Effect of fiber quality ratio on the properties of fiber porous ceramic composites
MO Chen1, XIANG Yang1, LUO Meng1, PENG Zhihang1, WEN Jin2, LIU Ping3, LI Hailong4
1. College of Aerospace Science, National University of Defense Technology, Changsha 410073, China; 2. Hunan Provincial Key Laboratory of Fine Ceramics and Powder Materials, Hunan University of Humanities, Science and Technology, Loudi 417000, China; 3. Xinxing Electronic Ceramics Co.,Ltd., Loudi 417600, China; 4. Rongrong New Materials Co.,Ltd., Shanghai 201306, China
Abstract:Fiber porous ceramic composites are widely used in the field of thermal protection for aircraft due to their low density, low thermal conductivity, and relatively high compressive strength.
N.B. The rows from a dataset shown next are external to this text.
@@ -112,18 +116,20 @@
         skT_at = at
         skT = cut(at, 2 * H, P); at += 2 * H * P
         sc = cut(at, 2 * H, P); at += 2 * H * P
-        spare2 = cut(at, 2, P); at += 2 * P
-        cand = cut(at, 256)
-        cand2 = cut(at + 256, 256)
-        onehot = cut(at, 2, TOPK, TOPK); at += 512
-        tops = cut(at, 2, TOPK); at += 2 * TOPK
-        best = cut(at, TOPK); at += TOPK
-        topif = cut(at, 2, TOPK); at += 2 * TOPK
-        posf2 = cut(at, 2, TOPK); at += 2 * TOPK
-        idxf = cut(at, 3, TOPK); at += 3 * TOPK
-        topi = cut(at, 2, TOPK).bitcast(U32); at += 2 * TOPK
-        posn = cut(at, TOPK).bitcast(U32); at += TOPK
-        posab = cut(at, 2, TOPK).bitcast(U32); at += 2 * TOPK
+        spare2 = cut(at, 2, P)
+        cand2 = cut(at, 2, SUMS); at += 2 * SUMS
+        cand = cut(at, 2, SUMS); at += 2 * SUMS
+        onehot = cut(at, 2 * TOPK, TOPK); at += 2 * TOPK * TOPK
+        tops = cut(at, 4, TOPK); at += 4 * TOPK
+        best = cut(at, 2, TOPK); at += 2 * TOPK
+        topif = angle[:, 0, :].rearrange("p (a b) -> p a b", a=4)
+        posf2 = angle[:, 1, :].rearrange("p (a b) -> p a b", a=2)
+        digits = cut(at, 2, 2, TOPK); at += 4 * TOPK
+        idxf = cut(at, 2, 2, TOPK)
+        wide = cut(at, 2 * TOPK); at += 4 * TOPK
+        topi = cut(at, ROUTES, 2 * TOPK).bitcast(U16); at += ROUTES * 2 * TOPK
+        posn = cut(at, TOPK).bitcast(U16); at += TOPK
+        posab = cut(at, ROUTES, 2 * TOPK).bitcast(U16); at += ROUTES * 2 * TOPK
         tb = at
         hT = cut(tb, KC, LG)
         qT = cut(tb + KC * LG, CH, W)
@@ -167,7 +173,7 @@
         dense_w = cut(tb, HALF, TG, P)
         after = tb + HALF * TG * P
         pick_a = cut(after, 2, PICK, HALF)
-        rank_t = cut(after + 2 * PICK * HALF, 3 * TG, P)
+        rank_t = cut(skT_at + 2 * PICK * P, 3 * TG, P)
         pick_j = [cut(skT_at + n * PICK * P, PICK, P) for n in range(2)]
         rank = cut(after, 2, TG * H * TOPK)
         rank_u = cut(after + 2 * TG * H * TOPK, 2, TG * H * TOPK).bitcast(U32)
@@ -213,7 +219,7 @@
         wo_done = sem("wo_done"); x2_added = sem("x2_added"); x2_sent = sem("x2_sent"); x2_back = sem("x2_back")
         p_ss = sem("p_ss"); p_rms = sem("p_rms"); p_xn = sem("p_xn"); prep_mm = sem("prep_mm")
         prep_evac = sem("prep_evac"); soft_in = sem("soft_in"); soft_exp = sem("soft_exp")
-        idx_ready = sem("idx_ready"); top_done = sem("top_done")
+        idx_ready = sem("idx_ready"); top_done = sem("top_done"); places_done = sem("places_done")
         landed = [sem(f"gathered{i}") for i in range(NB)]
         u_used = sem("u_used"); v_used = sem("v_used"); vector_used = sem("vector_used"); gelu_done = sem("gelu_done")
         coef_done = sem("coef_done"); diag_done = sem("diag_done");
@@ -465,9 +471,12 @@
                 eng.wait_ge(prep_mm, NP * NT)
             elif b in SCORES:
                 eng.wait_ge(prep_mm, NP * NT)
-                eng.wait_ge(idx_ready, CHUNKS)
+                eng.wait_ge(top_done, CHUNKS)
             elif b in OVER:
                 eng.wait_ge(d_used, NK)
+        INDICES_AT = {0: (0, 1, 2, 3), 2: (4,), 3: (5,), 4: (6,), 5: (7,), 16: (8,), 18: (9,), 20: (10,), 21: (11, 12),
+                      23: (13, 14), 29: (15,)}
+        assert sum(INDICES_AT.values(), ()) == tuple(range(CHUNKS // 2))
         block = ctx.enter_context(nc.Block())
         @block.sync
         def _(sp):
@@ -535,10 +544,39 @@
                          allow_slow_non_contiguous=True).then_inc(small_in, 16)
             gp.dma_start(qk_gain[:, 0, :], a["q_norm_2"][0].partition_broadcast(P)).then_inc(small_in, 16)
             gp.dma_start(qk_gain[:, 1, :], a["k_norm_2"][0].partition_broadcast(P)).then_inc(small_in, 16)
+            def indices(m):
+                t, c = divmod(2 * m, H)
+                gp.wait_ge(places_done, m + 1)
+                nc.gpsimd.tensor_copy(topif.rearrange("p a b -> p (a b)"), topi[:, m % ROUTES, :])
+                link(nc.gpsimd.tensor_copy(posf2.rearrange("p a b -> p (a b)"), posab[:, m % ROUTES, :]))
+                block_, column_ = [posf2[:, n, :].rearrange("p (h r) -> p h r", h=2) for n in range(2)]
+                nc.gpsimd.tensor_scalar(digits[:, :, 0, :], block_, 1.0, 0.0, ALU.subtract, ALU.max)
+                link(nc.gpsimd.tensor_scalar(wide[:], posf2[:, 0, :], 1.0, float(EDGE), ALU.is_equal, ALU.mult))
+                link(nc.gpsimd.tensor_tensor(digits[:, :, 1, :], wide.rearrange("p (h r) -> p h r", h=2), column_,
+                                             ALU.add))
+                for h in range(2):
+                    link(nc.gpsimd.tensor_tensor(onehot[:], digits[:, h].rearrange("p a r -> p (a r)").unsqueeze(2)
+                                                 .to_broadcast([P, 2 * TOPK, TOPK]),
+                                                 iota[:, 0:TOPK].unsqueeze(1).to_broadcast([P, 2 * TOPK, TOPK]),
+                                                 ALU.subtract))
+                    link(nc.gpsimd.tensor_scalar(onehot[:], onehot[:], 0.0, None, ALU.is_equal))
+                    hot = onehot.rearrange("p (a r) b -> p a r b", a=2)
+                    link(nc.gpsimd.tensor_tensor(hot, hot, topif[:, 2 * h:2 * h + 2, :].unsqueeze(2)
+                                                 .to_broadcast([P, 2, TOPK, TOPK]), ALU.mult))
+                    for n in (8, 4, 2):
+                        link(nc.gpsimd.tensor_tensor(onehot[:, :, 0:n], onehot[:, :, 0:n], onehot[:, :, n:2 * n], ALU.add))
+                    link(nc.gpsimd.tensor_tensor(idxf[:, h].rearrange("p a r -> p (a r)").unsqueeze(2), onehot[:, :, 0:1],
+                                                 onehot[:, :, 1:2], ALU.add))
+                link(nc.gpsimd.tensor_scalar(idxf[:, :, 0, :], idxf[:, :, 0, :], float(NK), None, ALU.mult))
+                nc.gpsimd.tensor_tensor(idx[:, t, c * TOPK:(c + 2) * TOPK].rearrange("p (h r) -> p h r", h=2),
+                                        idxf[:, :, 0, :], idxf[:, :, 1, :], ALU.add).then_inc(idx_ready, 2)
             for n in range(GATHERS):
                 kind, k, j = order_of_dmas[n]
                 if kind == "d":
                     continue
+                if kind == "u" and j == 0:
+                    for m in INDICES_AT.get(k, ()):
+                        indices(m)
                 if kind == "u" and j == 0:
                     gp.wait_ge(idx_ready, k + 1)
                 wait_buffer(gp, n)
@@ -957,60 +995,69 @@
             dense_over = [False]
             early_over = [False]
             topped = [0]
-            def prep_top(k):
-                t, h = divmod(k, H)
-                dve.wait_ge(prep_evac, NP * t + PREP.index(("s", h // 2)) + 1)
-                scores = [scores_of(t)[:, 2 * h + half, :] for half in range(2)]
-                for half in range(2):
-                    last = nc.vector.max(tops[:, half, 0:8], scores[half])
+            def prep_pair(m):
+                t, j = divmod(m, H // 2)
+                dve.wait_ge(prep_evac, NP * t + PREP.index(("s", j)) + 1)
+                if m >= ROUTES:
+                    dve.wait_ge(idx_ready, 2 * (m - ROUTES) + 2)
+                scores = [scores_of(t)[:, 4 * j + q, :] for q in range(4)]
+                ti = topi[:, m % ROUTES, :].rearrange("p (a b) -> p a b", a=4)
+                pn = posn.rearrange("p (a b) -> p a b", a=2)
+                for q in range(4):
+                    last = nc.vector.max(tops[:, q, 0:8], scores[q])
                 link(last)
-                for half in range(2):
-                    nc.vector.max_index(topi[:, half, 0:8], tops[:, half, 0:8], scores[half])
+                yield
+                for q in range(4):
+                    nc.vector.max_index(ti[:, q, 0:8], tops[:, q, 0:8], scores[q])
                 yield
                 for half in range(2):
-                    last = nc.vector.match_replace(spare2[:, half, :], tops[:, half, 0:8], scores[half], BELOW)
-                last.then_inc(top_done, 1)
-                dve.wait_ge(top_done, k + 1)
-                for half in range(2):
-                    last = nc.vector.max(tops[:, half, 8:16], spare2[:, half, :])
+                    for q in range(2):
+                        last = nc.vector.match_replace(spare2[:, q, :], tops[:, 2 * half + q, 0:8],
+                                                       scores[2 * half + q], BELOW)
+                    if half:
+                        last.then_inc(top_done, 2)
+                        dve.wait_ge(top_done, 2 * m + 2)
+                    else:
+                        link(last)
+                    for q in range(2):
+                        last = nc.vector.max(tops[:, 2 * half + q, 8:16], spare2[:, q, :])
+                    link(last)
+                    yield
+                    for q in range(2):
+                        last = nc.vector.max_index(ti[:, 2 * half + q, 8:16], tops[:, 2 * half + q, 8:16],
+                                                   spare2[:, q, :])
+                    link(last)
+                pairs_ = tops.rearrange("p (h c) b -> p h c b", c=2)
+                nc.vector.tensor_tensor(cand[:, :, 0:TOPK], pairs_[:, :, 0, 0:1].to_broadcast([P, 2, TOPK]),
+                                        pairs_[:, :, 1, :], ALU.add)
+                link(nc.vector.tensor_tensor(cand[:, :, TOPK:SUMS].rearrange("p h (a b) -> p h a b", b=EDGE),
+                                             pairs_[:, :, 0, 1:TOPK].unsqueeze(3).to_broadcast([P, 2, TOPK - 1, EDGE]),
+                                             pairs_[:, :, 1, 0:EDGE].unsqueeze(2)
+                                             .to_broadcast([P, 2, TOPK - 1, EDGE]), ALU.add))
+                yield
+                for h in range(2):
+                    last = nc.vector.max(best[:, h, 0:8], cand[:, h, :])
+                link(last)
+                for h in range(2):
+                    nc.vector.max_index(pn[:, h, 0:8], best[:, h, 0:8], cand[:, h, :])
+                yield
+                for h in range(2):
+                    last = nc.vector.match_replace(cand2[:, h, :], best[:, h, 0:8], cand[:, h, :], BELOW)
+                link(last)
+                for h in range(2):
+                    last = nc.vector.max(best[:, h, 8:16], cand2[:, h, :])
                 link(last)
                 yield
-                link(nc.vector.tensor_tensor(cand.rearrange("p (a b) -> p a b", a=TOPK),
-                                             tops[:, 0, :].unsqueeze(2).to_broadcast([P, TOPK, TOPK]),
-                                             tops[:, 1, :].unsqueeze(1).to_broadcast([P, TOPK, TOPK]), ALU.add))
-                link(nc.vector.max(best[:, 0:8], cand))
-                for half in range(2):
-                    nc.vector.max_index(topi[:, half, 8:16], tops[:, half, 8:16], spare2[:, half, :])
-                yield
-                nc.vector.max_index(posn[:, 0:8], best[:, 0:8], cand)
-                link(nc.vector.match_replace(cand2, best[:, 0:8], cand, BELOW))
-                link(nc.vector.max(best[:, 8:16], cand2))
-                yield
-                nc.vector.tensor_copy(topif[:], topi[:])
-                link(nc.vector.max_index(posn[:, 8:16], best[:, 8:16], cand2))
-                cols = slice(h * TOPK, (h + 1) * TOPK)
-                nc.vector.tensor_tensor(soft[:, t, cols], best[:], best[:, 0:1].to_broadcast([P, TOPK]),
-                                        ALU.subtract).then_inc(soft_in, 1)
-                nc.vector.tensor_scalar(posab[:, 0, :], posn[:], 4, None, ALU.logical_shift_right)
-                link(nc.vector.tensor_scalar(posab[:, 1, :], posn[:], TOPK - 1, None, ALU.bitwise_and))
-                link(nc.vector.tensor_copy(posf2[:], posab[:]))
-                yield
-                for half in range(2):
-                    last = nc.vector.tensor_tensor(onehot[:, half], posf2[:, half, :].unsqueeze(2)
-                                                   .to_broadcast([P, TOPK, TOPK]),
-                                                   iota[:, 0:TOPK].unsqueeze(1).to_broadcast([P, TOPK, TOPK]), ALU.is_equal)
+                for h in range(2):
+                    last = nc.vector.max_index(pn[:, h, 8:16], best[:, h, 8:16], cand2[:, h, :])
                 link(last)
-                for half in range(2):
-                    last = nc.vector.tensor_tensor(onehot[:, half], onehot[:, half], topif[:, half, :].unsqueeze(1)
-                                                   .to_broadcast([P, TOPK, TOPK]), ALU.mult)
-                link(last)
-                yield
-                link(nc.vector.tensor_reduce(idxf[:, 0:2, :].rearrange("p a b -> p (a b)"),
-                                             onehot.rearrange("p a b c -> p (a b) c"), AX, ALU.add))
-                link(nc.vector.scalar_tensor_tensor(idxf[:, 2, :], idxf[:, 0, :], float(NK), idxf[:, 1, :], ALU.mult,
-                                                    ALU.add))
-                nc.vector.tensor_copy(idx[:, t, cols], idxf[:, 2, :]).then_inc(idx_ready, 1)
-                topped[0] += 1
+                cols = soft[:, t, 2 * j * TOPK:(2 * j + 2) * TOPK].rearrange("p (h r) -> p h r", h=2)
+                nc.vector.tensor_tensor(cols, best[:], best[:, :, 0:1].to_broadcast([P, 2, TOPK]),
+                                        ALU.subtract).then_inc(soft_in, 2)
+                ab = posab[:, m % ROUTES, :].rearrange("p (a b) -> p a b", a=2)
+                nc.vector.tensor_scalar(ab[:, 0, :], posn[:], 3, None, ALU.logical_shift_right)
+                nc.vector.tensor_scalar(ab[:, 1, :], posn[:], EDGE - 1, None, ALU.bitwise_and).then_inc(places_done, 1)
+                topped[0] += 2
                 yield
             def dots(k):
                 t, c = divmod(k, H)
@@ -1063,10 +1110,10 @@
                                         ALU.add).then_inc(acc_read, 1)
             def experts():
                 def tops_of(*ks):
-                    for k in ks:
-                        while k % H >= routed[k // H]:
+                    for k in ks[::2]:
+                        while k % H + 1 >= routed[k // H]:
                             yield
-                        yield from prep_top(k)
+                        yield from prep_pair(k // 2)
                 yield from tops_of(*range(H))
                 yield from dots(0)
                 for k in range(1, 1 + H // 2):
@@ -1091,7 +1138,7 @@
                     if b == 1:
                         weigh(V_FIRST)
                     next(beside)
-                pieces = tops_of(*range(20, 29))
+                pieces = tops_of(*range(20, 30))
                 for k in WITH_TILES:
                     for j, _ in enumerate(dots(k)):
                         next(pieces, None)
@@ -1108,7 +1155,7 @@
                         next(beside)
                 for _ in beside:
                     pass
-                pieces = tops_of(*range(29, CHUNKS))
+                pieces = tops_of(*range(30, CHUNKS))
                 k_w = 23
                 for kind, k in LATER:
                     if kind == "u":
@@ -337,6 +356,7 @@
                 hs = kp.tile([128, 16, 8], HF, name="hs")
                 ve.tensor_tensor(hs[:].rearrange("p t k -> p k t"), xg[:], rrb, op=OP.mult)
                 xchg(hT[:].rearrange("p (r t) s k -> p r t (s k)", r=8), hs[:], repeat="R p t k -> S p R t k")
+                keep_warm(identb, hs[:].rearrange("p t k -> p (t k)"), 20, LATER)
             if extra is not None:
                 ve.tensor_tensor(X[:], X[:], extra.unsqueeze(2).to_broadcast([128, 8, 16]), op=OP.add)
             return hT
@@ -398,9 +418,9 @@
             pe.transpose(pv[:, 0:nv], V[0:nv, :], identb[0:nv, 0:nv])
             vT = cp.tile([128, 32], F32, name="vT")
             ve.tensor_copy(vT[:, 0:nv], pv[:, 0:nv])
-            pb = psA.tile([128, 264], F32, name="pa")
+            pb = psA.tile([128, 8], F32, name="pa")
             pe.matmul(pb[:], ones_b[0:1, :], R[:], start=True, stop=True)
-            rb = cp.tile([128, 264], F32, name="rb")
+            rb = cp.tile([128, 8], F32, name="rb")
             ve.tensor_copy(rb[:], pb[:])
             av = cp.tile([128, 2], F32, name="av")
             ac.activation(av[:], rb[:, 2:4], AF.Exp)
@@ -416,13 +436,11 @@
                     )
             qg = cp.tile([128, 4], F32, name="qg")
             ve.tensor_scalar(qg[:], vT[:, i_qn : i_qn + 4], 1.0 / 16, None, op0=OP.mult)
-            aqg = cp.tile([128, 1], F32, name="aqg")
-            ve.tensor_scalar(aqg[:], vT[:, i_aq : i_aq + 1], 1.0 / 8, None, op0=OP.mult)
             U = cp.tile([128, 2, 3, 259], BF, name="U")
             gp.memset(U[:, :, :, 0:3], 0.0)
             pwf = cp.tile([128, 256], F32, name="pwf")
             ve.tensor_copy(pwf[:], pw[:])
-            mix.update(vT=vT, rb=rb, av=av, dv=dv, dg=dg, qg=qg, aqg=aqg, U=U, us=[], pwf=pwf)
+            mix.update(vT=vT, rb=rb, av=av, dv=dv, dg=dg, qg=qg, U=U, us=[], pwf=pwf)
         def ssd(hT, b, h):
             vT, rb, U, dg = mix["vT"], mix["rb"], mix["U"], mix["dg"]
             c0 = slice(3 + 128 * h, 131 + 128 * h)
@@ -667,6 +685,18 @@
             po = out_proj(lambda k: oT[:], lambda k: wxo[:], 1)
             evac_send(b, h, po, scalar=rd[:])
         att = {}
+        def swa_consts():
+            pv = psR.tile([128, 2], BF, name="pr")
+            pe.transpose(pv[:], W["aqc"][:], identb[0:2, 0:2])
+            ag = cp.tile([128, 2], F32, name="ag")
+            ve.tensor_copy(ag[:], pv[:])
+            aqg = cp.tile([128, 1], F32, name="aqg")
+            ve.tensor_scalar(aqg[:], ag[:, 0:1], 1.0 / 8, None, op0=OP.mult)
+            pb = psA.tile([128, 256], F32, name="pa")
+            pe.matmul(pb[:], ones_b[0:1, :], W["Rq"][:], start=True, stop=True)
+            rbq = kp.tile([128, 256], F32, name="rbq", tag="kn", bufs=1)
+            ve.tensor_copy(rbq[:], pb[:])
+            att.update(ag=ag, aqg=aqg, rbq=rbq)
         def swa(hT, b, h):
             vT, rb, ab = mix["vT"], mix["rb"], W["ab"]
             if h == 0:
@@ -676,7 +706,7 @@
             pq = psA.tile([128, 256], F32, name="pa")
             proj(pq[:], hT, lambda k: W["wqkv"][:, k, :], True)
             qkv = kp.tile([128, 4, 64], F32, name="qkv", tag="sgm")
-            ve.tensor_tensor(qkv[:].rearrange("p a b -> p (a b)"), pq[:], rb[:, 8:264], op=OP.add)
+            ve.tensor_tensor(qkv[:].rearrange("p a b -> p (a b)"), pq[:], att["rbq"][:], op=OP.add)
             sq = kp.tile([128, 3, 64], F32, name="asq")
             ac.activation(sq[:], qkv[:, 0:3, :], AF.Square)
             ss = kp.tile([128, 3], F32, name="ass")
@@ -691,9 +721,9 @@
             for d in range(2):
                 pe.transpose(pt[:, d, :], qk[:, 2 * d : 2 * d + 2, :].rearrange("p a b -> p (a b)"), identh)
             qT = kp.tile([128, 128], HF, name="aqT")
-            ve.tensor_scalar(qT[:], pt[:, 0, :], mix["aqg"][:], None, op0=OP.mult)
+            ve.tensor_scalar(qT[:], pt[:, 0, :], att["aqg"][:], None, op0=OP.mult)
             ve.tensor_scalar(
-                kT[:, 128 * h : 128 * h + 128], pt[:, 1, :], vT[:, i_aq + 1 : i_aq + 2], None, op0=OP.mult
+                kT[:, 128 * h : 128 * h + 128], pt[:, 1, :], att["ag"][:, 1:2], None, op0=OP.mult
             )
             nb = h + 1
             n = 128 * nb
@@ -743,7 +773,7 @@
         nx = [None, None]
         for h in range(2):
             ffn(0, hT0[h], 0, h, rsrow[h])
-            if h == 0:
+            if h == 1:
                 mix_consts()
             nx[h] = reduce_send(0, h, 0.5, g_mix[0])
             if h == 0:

This study used oxide fibers to prepare efficient thermal insulation materials, and prepared fiber porous ceramic composites with different fiber mass ratios (aluminosilicate and ultrafine quartz fibers) at different sintering temperatures. The influences of fiber mass ratio on the microstructure and macroscopic properties of the composites were investigated. X-ray computed tomography (X-CT) technology was introduced to achieve non-destructive characterization of the microstructure of composites. The interactive threshold analysis of the structure and the reconstruction of the fiber distribution were carried out by 3D reconstruction software, and fiber orientations were simulated using fiber tracking analysis. The results show that when the sintering temperature is relatively low (900-1 000 ℃), as the content of aluminosilicate fibers increases, the density of the composites increases, and the porosity is less affected, the compressive strength of the composites gradually decreases. When the sintering temperature is 900 ℃ and the mass fraction of aluminosilicate fibers is 20%, the compressive strength of the composites is 1.99 MPa; when the mass fraction increases to 45%, the compressive strength decreases to 0.80 MPa. When the sintering temperature is 1 200 ℃, significant damage occurrs to the strength of both fibers, resulting in a decrease in the compressive strength of the composites. The fiber distribution is not uniform in the micro area, and there are large pores in some areas, which are weak areas of strength and prone to failure.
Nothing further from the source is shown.